480. Apontamento
Brasilino Godinho
15/Agosto/2020
MAIS UMA “PRECIOSIDADE”
DO LINGUAJAR GOVERNATIVO
Ministra da Segurança Social, ontem, em hora de inspiração, quiçá também de aspiração conceptual, declarou em conferência de imprensa que:
COVID-19, dimensão dos surtos em lares “não é demasiado grande”.
Ao ler esta informação fiquei aturdido. Por duas razões:
- pela crueza e ambiguidade do teor e pela notória insensibilidade da criatura ministerial;
- por não se ter suscitado nos repórteres a natural interrogação: qual seria para a Ministra da Saúde a dimensão dos surtos para ela ser considerada demasiado grande?
Atente-se na terrível realidade: é elevada a percentagem dos casos de contágios e de mortes nos lares da terceira idade em Portugal. Nalguns, contam-se por muitas dezenas as pessoas infectadas e as inumeráveis que sucumbiram.
Outrossim, tal circunstancialismo indica que prossegue paulatinamente o extermínio da “peste grisalha”, conforme foi intenção do deputado de triste figura, da Guarda, filiado no PSD, manifestada na Assembleia da República, sem esta a ter reprovado vigorosamente – como lhe competia!
Mais, fica aventada a incrível e macabra hipótese de a senhora ministra desejar o aceleramento e maior intensidade desse processo mortífero, para daqui uns tempos vir proclamar em tom triunfal que a dimensão dos surtos da Covid-19, finalmente, se tornou grande e assim terá sido possível acabar com os velhos (a “peste grisalha) – o que significa alívio no orçamento do Instituto Financeiro da Segurança Social.

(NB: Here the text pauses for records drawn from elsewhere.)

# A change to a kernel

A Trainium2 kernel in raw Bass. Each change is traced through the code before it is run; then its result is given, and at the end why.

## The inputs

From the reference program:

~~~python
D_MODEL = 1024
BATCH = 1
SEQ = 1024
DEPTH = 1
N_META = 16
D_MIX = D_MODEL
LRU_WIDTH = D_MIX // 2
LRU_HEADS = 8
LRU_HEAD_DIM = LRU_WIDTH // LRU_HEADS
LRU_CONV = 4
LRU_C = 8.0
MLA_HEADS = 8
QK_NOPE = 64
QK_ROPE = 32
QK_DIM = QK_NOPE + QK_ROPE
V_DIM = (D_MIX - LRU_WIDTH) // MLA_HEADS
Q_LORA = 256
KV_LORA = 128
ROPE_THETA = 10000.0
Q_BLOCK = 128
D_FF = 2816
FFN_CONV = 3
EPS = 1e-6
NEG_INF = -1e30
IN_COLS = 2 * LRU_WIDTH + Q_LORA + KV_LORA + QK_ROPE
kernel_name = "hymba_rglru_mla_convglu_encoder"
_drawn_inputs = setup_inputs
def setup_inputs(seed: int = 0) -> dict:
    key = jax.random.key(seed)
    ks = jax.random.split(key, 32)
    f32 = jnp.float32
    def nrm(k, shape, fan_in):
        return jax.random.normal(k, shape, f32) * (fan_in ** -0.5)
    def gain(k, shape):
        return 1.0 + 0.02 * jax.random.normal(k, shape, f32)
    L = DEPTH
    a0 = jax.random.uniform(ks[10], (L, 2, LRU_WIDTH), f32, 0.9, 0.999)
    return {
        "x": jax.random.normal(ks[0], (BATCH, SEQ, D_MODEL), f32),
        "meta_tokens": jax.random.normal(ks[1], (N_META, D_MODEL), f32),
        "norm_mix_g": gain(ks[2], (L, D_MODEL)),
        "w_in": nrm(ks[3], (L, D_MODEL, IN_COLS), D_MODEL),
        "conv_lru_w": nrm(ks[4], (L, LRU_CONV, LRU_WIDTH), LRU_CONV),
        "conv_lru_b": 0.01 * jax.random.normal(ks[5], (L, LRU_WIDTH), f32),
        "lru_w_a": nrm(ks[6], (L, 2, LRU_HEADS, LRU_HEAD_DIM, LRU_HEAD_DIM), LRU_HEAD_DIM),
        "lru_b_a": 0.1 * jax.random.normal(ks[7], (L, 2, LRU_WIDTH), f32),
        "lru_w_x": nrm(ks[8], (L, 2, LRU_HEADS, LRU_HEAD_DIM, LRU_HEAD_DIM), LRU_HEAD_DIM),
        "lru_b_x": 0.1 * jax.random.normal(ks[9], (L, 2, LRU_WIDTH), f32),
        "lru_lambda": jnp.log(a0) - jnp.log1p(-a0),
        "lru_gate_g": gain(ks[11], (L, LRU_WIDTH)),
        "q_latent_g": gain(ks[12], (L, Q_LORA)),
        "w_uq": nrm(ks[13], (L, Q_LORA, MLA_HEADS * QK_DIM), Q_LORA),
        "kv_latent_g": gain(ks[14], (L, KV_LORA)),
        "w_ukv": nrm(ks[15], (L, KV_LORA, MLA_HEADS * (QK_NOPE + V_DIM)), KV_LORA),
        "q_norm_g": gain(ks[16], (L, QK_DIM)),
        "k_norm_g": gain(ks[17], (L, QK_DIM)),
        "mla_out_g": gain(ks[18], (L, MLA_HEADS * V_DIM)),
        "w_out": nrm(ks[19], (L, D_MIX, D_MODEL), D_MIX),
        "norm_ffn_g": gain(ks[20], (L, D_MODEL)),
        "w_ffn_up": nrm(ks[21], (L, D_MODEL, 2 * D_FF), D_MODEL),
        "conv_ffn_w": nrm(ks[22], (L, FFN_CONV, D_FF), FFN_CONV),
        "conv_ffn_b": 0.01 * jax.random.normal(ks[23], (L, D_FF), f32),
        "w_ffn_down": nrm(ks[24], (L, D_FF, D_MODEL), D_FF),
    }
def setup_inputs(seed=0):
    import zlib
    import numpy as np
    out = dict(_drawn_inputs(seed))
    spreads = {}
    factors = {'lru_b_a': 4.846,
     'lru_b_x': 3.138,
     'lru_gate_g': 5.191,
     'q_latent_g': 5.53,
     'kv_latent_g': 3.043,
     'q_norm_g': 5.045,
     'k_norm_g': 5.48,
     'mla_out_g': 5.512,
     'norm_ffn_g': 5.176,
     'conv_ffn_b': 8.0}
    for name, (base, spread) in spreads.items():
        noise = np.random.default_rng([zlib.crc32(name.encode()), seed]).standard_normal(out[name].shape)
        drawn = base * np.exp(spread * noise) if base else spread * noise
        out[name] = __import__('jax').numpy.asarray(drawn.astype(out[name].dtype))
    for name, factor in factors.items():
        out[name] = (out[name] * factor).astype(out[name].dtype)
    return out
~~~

Tudo isto ponderado na sequência das óbvias ilações decorrentes da fala da personagem ministerial.
Pois que – sublinhe-se - vir a público uma Ministra de Segurança Social dizer que tais ocorrências epidémicas ainda não atingiram dimensão demasiado grande é uma “preciosidade” de expressiva e inequívoca linguagem de impiedade e de displicência funcional que incomoda, sobremodo, quantos cidadãos têm elevado apreço pelos valores da solidariedade e de respeito pela vida humana.

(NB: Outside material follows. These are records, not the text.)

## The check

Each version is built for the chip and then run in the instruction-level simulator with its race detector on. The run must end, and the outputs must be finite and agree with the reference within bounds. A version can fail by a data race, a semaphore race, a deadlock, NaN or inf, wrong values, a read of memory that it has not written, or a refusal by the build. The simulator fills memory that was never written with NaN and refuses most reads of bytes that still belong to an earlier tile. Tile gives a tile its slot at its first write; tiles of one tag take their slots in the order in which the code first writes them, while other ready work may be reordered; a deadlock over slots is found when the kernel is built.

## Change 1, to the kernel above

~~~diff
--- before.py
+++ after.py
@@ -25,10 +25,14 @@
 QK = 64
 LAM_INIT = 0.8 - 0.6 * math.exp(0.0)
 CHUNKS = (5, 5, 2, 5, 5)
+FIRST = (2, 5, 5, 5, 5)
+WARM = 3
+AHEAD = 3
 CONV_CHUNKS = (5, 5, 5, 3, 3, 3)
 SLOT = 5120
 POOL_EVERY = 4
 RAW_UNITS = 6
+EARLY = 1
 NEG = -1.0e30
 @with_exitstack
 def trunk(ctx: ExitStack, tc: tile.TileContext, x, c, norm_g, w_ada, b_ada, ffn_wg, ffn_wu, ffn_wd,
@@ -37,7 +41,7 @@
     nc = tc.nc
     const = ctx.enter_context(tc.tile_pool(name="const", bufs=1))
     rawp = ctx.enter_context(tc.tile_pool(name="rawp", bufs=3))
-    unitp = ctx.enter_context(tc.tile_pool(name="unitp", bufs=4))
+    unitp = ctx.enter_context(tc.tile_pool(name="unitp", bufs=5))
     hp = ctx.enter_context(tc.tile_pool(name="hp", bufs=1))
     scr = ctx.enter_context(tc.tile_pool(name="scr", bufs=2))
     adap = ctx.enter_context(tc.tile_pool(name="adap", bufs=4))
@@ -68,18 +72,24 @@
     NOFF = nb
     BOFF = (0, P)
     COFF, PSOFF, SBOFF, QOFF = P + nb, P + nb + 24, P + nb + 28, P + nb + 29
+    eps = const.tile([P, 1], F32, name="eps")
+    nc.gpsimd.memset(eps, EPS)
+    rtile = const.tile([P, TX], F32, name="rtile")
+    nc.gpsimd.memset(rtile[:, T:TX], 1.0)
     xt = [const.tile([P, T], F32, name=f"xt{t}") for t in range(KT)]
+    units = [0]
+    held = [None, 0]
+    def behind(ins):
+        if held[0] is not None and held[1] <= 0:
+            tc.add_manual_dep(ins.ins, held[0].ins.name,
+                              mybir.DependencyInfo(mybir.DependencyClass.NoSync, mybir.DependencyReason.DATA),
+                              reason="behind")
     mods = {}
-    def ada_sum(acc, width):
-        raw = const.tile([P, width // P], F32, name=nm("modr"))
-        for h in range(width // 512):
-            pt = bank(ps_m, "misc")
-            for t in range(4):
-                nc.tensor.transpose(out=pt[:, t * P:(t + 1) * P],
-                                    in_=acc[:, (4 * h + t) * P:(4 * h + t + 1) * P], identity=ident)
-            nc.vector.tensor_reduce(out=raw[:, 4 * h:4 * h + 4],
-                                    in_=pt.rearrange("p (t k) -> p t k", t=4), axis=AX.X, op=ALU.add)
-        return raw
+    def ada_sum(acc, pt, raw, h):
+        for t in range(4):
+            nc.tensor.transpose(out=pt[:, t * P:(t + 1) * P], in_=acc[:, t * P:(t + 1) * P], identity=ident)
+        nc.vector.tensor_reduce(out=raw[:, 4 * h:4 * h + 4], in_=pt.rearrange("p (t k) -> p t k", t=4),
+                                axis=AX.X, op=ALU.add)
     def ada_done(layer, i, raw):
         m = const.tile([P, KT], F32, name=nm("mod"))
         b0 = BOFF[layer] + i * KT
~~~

Também, uma grave ofensa tida para com as memórias dos milhares de mortos vítimas do coronavírus.
De tal procedimento da Ministra da Segurança Social o que se depreende? Que a Segurança Social pressupostamente inclusa nas atribuições do respectivo ministério é diminuta, imprecisa e que não faculta credível segurança: seja ela social ou individual.

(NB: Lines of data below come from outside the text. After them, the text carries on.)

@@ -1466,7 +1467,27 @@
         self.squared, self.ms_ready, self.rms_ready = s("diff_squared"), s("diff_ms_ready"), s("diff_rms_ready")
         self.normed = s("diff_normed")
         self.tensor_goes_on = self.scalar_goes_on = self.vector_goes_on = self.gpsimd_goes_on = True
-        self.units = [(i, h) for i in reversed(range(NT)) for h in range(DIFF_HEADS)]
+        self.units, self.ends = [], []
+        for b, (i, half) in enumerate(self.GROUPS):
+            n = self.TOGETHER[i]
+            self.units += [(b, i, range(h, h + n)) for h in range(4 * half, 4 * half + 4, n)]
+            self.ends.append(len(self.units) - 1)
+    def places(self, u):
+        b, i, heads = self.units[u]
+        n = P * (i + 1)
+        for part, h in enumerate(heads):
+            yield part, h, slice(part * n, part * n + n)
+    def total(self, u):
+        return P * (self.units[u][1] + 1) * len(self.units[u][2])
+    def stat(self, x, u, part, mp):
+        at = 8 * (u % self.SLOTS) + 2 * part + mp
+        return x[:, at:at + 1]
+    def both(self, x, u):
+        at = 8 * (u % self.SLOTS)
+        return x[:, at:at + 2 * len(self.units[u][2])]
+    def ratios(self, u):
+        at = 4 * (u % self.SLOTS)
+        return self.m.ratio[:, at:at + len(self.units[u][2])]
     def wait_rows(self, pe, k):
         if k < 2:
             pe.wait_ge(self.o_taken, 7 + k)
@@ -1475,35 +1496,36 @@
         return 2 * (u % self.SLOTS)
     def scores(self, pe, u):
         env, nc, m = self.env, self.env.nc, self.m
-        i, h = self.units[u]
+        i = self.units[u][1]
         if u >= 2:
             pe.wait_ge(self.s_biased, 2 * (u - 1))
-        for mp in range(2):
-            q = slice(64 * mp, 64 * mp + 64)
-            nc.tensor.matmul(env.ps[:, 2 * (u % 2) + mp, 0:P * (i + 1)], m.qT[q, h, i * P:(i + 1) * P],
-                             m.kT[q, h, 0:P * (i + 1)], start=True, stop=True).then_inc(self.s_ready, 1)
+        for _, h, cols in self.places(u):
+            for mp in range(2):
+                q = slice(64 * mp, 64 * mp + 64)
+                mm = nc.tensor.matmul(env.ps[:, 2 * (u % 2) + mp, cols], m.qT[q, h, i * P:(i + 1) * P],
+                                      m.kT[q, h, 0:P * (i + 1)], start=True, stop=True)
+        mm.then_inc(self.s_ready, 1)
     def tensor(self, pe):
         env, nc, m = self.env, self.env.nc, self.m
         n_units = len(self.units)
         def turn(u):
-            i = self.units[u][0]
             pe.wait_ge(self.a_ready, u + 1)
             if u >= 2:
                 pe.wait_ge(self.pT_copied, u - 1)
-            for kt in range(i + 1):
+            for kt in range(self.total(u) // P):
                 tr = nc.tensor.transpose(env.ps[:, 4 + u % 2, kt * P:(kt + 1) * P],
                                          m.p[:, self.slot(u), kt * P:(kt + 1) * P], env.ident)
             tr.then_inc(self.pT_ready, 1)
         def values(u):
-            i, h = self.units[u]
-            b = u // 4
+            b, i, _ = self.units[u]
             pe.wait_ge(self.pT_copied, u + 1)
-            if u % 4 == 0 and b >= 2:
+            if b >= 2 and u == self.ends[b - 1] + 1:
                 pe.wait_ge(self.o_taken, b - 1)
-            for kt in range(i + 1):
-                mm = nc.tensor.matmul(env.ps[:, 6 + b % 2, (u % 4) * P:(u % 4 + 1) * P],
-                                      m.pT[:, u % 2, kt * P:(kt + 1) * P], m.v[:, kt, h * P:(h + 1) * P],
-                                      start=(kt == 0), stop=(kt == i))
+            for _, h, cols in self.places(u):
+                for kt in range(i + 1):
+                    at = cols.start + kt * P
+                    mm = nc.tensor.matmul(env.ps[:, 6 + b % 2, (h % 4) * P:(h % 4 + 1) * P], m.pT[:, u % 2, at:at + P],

Sobre a omissão dos jornalistas - aludida no início desta peça - importa anotar o papel redutor de se limitarem a gravar todas as disparatadas falas dos governantes – o que poderia ser feito por qualquer indiferenciado indivíduo munido com um gravador; pois que, certamente, o resultado seria igual.
Tais noticiaristas, noutras ocasiões, nos espaços públicos ou nas entradas e saídas de locais de celebrações de diversas naturezas, em contraposição censurável, surpreendem e massacram os governantes com perguntas estapafúrdicas, patéticas ou já respondidas até à exaustão.
Ou seja: tais jornalistas, geralmente estagiários/as, procedem com larga amplitude do oito para o oitenta.
Não há pachorra para os ouvir ou ler-lhes os palavreados; sobretudo, quando dizem ou escrevem que o político A ou o governante B, ao dizer qualquer besteira, ipso facto a GARANTIU. Uma expressão que se tornou moda no jornalismo prafrentex que, todos os dias, nos chaga a paciência e nos envenena o espírito.